To avoid repeated pairs and to join every contexts with pair in common, `aggregateContexts` function is essential:
* `relations` - data frame with the pairs of named entities and the extracted contexts
The returned data frame, with the same attributes as the argument, has distinct pairs and a list with every contexts for each pair.
## CLUSTERING
Picking named entity pairs and respective contexts, pair clustering can be executed with `defineClustering`:
* `pair.contexts` - data frame with named entity pairs and lists of contexts
* `weight.type` - term weighting (`"TF/IDF"` by default) (try `help(DocumentTermMatrix)` to know another options)
* `distance.measure` - measure (`"euclidean"` by default) to use on `dist` function (try `help(dist)` to know another options)
* `dist.args` - list of arguments (empty by default) to use on `dist` function (try `help(dist)` to know the arguments)
* `algorithm.type` - clustering algorithm to use where the possibilities are `"hierarchical"` and `"k-means"` (being this one by default)
* `hclust.args` - list of arguments (`list(method="ward.D")` by default) to use on `hclust` function (try `help(hclust)` to know the arguments)
* `kmeans.args` - list of arguments (`list(algorithm="Lloyd")` by default) to use on `kmeans` function (try `help(kmeans)` to know the arguments)
* `cluster.percentage` - number of clusters required based on the proportion of pairs (`0.1` by default)
* `remove.stopwords` - stopwords are removed on corpus mapping (where `use.stemming` and `exceptions` parameters also are used) if it is allowed (`TRUE` by default)
* `words.number` - number of the most frequent words from each cluster that are used as labels (`1` by default)
The obtained data frame has `entity1.name`, `entity2.name`, `cluster.key` and `semantic.label`. This attributes correspond to the left and right elements from clustered pairs, the numbers of clusters where pairs are assigned and the labels that distinguish semantic relations between pairs.
## EVALUATION
After pairs be clustered, it is possible to evaluate the result by F1. Using `evaluateClustering`, it is necessary to give values for the arguments:
* `clusters` - data frame with named entity pairs (`entity1.name` and `entity2.name`), identifications of respective clusters (`cluster.key`) and the word sets that characterize semantic relations (`semantic.label`)
* `must.link` - vectors with strings of constraint pairs, where elements are named entity pairs and it could share the same cluster.
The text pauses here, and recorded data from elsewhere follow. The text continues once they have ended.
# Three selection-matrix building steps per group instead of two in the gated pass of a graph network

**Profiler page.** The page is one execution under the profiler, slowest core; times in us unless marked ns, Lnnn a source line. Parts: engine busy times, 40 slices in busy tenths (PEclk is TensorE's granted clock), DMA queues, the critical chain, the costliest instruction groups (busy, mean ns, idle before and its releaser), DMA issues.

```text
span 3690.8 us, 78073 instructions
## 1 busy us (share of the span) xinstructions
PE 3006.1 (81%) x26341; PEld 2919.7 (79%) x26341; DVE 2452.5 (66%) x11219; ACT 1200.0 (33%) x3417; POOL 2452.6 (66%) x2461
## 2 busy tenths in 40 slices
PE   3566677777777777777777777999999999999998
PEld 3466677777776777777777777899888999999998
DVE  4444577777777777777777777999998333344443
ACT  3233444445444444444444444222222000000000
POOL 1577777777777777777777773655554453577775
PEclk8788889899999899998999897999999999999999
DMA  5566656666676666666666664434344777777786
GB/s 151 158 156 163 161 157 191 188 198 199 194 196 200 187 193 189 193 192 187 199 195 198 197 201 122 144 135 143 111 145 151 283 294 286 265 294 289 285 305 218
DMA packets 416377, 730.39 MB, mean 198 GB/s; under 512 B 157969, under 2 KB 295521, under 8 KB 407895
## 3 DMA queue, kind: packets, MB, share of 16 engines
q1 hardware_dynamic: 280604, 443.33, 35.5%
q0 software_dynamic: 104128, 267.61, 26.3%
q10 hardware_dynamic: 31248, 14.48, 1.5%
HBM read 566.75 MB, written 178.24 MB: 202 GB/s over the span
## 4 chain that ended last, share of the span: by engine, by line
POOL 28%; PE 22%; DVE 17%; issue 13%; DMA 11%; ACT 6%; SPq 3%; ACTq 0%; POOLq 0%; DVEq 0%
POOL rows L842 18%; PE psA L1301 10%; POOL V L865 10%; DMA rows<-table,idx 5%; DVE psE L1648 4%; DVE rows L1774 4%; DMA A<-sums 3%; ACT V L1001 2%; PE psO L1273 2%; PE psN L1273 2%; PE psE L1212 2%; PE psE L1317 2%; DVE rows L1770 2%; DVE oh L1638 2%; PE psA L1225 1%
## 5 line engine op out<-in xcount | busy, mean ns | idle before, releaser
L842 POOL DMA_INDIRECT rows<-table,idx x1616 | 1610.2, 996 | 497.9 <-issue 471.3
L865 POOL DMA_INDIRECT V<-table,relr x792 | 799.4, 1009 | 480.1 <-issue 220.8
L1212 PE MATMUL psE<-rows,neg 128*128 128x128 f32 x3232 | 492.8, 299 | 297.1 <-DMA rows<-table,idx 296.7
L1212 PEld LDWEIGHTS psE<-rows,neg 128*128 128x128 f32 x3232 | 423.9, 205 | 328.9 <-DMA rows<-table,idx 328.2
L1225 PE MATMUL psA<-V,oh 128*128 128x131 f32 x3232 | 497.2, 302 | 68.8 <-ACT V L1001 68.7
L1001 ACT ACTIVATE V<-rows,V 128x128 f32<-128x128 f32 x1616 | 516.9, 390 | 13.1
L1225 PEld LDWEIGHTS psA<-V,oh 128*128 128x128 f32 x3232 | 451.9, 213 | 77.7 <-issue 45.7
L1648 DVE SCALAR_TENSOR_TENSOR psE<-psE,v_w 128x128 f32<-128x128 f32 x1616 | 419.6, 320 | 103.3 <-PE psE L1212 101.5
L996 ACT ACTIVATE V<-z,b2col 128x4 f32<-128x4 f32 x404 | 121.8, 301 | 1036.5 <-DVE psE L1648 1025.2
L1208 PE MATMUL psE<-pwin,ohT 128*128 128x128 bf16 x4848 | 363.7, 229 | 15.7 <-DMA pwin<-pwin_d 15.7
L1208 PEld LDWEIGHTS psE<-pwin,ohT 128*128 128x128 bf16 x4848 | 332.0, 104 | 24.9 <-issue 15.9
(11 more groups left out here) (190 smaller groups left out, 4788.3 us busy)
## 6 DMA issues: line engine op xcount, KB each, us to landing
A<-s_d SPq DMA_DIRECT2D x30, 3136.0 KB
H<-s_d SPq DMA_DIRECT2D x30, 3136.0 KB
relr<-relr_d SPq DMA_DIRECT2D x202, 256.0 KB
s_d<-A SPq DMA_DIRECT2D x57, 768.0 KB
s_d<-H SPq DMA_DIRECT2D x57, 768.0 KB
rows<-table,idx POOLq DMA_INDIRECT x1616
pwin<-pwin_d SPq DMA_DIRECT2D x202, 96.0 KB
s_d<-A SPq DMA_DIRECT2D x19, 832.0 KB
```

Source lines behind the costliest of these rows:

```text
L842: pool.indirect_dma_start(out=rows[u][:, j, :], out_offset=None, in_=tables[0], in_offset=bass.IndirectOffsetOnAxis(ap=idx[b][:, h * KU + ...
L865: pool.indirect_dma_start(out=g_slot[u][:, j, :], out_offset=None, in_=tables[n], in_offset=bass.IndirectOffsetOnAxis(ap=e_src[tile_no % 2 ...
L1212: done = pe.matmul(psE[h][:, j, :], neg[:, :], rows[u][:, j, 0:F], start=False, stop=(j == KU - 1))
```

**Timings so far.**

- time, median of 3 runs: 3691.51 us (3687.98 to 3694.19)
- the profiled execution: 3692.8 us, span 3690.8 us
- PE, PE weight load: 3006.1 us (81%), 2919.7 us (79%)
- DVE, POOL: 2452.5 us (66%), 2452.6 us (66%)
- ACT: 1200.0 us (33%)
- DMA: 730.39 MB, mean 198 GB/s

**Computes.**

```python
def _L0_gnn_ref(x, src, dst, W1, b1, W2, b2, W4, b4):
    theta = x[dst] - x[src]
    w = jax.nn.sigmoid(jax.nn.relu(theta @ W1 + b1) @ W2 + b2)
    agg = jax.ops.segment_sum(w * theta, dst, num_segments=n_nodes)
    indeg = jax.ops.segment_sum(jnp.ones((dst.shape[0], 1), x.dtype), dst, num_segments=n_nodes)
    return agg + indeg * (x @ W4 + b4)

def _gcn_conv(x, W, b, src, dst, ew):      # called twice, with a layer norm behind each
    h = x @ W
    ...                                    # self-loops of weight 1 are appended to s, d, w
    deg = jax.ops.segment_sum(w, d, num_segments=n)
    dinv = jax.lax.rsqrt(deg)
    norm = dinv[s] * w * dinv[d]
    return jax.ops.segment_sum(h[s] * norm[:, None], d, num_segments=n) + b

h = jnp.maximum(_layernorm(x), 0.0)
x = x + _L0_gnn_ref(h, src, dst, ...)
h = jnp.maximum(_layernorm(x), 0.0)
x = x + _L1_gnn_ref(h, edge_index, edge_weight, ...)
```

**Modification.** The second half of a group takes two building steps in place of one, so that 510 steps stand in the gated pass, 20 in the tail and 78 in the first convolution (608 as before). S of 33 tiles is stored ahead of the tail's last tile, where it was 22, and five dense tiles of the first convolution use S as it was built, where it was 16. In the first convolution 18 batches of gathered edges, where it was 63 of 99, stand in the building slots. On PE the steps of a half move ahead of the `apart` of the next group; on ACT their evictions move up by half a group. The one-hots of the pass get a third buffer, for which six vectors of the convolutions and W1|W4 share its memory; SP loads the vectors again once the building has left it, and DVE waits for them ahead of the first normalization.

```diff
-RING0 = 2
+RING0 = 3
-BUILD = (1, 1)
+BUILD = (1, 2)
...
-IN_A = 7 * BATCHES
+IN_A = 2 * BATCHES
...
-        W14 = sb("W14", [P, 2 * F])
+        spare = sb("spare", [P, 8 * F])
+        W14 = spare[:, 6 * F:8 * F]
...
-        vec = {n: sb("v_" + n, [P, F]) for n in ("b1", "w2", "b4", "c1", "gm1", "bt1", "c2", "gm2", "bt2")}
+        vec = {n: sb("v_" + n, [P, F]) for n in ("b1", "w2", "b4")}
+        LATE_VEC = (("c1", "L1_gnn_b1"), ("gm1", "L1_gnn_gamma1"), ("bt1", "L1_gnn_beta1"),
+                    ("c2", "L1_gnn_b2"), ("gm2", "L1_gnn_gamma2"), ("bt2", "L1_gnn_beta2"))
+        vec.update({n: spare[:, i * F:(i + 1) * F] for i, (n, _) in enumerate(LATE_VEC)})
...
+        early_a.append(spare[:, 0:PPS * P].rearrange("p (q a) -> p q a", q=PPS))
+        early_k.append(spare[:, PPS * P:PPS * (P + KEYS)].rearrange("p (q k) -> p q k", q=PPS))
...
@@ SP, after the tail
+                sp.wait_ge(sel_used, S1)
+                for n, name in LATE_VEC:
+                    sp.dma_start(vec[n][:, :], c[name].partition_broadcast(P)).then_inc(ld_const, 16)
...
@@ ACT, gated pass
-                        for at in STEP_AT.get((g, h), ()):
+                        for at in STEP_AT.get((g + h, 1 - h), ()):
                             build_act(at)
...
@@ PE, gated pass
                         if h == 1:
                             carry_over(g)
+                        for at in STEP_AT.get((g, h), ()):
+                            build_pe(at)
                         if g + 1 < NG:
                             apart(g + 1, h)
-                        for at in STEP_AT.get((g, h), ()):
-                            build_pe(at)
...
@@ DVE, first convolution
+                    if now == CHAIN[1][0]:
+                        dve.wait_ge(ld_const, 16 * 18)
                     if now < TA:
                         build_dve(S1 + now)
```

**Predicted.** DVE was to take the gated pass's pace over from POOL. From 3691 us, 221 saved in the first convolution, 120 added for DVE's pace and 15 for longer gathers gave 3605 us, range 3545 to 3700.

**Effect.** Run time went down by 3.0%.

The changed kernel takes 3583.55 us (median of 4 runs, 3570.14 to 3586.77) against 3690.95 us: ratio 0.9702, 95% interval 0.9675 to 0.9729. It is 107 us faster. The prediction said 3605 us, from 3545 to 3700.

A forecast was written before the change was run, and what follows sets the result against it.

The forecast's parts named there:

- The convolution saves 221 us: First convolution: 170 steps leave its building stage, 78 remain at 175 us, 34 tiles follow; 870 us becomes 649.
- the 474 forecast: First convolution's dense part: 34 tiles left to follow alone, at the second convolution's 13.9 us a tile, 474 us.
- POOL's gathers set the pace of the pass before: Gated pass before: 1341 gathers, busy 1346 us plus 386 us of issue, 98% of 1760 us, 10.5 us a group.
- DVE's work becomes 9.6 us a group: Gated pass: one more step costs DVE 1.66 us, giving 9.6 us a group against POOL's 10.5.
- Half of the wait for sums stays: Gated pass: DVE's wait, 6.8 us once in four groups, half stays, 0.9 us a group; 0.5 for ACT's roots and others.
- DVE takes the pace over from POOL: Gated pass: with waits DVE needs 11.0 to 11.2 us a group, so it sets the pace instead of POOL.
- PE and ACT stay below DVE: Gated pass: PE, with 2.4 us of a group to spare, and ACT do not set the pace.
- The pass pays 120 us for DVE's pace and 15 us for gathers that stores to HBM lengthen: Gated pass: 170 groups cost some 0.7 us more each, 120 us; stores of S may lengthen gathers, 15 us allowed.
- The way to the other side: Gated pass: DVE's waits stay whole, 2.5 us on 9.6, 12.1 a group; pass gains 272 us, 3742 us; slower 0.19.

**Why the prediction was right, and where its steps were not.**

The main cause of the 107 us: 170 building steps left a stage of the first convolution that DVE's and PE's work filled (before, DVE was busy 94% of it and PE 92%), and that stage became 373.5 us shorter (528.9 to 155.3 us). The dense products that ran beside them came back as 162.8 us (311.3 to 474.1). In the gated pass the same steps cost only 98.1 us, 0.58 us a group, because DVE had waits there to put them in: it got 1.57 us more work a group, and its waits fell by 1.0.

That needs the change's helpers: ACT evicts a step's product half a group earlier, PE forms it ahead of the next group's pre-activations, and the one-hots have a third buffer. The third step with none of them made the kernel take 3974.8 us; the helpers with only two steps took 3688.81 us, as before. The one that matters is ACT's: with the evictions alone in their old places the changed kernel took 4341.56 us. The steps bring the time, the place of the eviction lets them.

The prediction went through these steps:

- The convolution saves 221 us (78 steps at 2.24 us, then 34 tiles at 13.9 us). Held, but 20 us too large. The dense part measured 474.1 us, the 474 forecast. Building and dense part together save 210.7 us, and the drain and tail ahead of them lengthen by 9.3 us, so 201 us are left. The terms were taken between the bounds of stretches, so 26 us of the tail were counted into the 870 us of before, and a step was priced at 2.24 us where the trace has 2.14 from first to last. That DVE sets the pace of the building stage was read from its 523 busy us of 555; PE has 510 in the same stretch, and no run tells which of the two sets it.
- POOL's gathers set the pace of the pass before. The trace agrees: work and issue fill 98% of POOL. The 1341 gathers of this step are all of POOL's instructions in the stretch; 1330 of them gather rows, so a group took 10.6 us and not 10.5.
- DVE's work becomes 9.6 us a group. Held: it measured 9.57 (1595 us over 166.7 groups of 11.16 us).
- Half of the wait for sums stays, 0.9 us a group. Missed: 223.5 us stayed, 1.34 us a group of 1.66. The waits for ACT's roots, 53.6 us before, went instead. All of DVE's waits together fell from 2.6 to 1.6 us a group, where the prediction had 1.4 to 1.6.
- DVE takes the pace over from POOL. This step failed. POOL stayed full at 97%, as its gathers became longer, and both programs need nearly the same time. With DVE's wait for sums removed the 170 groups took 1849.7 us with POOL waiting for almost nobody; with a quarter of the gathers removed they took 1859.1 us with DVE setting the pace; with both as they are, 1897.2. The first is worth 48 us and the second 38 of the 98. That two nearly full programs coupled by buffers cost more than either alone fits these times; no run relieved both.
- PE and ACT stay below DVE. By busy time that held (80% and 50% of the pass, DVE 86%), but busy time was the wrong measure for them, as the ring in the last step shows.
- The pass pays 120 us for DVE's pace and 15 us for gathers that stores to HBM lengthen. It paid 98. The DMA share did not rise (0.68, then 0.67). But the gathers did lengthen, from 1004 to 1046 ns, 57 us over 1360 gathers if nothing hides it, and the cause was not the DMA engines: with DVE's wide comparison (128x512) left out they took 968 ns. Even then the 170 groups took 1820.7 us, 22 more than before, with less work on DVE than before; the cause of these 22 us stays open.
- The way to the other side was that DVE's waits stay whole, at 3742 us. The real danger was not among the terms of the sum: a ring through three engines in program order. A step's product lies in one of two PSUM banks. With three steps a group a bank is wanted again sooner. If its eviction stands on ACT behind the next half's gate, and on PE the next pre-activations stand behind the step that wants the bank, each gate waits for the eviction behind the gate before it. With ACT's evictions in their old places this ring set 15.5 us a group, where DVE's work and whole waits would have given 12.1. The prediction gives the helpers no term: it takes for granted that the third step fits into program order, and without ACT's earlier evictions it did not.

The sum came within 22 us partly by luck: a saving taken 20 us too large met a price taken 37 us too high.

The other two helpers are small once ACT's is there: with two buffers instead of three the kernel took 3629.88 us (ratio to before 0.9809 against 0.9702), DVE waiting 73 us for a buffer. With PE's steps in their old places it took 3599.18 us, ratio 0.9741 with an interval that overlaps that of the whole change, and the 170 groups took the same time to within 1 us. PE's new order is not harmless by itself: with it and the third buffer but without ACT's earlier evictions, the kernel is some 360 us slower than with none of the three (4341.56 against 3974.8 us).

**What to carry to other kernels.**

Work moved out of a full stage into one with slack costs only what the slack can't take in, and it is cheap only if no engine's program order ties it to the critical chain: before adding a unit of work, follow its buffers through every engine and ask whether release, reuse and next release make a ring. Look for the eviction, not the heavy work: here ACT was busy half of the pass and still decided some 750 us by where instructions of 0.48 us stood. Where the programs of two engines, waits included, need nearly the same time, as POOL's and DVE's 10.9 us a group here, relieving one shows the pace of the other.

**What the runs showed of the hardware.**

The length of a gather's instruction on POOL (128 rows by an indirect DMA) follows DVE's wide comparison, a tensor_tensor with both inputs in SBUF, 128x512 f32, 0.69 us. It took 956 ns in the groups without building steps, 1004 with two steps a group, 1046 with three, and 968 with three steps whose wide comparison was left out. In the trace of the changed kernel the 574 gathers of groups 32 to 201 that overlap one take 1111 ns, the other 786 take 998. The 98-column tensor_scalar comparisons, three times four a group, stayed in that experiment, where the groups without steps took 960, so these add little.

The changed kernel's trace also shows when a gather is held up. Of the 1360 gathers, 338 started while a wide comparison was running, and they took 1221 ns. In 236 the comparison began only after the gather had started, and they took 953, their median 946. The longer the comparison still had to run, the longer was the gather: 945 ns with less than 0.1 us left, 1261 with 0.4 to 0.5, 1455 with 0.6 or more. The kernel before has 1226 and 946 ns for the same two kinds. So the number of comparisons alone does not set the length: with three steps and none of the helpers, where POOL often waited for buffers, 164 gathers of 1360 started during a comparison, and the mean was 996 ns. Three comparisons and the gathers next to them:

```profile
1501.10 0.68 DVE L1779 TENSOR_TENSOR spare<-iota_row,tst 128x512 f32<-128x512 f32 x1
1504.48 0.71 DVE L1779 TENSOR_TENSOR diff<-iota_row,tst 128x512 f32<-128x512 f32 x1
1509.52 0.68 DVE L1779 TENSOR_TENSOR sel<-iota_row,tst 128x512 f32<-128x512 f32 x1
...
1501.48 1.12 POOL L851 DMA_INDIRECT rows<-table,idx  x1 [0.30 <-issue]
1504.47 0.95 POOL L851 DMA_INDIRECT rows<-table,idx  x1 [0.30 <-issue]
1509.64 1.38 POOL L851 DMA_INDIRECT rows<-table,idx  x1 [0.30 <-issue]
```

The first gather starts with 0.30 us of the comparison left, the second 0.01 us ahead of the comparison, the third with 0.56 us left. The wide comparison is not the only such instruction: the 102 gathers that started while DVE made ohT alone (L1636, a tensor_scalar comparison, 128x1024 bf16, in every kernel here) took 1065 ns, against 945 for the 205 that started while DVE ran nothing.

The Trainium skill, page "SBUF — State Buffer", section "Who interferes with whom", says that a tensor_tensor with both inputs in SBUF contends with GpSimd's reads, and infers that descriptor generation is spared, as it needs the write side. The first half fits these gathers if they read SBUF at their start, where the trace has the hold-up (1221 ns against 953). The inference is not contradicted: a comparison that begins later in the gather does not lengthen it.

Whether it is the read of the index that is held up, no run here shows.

The named entity strings of each pair element should be disposed, where left element is followed by right element like on `clusters` data frame. Both elements also should be followed.
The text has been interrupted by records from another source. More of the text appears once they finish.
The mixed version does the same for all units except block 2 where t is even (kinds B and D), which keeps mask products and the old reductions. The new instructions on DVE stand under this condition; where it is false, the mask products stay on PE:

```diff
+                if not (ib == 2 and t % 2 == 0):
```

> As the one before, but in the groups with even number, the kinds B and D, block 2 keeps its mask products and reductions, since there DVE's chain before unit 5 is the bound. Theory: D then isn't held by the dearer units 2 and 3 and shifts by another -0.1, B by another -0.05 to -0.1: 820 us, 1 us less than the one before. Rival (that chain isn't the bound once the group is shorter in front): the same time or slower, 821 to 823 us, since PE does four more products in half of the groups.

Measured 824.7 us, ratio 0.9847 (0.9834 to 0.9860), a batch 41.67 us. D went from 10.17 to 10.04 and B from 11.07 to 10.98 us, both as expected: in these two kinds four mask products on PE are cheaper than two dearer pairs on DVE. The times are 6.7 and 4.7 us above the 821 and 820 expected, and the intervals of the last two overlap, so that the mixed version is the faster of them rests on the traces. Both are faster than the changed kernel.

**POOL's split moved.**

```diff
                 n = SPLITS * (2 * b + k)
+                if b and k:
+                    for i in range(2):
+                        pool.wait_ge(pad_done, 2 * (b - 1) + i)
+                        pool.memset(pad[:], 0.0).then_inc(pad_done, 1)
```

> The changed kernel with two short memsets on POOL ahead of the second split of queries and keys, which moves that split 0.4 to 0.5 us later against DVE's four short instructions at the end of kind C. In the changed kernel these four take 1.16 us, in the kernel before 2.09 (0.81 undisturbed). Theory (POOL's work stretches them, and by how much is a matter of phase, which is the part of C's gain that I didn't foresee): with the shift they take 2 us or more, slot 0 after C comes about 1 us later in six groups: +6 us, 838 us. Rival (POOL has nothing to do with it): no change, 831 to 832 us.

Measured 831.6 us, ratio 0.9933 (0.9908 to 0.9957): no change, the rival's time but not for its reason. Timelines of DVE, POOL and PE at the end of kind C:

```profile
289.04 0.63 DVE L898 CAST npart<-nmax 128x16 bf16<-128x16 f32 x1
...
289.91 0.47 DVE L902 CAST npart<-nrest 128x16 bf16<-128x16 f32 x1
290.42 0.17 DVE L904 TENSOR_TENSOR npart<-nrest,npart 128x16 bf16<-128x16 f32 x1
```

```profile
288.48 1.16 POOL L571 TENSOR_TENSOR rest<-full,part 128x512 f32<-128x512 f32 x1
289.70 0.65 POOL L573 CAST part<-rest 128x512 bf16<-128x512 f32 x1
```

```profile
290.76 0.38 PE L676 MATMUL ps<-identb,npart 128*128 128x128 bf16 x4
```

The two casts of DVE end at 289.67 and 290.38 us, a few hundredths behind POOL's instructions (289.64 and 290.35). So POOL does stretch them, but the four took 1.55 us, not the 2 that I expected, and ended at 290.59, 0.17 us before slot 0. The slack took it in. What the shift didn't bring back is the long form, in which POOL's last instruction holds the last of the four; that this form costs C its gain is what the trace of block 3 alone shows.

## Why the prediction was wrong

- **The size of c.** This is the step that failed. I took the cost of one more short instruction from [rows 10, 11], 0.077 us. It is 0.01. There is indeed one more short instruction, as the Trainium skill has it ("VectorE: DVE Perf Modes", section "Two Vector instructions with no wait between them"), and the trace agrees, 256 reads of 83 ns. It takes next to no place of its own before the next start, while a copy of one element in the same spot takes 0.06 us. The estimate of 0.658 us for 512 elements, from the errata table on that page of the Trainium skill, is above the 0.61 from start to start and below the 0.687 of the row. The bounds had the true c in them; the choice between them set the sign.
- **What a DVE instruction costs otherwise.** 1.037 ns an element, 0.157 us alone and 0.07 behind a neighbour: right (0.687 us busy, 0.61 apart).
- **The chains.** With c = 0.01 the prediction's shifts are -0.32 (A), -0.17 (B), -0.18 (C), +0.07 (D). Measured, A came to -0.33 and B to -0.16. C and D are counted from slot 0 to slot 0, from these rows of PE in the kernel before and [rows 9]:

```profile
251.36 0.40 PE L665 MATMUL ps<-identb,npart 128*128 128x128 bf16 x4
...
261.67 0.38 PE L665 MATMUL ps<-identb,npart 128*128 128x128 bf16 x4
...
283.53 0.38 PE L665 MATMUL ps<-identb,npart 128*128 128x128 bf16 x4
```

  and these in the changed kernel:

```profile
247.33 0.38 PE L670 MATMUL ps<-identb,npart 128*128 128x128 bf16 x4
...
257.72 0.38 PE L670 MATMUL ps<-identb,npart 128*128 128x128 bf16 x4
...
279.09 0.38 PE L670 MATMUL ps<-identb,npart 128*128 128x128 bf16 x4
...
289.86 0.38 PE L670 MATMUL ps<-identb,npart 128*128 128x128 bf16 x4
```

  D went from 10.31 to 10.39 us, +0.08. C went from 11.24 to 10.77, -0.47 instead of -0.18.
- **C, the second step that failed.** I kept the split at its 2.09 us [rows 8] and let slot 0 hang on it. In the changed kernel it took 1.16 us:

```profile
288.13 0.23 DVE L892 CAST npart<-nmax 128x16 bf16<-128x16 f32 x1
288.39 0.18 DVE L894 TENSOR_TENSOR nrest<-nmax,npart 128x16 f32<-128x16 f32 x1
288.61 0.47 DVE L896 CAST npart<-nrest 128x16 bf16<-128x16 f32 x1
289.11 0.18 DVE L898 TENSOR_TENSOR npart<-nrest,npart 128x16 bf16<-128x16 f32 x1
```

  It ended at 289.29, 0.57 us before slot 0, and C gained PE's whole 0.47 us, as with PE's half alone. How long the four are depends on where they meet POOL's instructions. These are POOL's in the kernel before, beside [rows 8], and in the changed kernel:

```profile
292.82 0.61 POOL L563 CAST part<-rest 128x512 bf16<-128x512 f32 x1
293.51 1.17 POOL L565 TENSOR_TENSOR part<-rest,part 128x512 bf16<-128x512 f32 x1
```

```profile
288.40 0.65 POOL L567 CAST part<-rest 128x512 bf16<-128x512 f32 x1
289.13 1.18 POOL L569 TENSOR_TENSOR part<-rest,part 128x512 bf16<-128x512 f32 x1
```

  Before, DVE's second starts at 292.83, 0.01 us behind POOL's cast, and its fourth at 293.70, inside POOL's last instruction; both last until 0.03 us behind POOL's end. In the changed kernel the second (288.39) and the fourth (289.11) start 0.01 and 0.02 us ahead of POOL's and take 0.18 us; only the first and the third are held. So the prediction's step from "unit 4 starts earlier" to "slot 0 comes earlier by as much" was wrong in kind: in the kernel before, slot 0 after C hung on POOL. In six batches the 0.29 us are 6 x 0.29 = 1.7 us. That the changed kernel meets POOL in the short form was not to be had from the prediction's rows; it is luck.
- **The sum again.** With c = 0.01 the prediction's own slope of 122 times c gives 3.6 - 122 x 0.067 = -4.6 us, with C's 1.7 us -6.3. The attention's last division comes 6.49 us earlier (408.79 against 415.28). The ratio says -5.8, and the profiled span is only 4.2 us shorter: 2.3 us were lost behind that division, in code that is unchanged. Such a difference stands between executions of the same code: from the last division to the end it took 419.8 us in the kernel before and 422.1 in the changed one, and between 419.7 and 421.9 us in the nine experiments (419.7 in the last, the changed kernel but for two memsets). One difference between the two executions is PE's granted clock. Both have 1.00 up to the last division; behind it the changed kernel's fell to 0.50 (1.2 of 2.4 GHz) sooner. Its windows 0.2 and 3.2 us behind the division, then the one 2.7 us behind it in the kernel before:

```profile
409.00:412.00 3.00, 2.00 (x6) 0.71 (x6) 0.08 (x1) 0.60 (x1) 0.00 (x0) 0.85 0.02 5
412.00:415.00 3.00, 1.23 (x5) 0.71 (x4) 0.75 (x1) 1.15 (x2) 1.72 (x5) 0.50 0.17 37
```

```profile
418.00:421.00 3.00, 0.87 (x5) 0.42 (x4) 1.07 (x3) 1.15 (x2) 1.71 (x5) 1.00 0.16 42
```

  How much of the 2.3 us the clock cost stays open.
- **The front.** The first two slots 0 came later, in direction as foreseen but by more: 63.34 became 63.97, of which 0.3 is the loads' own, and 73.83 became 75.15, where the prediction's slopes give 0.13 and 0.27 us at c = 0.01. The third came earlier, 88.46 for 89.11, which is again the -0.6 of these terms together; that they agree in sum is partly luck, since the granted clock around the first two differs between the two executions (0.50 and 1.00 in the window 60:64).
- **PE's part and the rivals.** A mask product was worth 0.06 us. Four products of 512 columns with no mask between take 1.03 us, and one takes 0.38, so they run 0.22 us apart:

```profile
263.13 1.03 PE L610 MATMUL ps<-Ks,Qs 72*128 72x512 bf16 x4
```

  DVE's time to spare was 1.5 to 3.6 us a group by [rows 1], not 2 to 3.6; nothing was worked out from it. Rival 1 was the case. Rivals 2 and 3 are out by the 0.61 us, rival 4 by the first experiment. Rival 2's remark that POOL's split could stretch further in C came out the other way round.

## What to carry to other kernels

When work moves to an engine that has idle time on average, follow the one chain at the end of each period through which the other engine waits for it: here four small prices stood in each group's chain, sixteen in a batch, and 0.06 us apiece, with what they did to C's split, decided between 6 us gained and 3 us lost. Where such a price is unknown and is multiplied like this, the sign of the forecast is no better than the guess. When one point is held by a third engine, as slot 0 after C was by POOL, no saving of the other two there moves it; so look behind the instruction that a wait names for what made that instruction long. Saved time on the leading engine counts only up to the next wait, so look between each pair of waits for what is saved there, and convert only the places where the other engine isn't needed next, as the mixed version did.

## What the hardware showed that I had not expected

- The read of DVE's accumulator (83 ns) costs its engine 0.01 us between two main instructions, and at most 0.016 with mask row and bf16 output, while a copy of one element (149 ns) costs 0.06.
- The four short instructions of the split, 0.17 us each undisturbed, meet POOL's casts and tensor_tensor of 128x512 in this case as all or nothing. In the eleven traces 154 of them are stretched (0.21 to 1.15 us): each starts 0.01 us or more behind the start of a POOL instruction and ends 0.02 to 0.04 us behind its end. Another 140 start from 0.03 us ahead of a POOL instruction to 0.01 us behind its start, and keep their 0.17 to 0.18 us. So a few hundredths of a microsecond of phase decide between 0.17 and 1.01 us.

* `cannot.link` - vectors with strings of constraint pairs, where elements are named entity pairs and it couldn't share the same cluster. The named entity strings of each pair element should be disposed, where left element is followed by right element like on `clusters` data frame. Both elements also should be followed.
* `logging` - if `TRUE`, constraint pairs, respective alerts of matching and values of precision/recall/F1 are showed. Otherwise, nothing is showed.
A value of double type with F1 score is returned.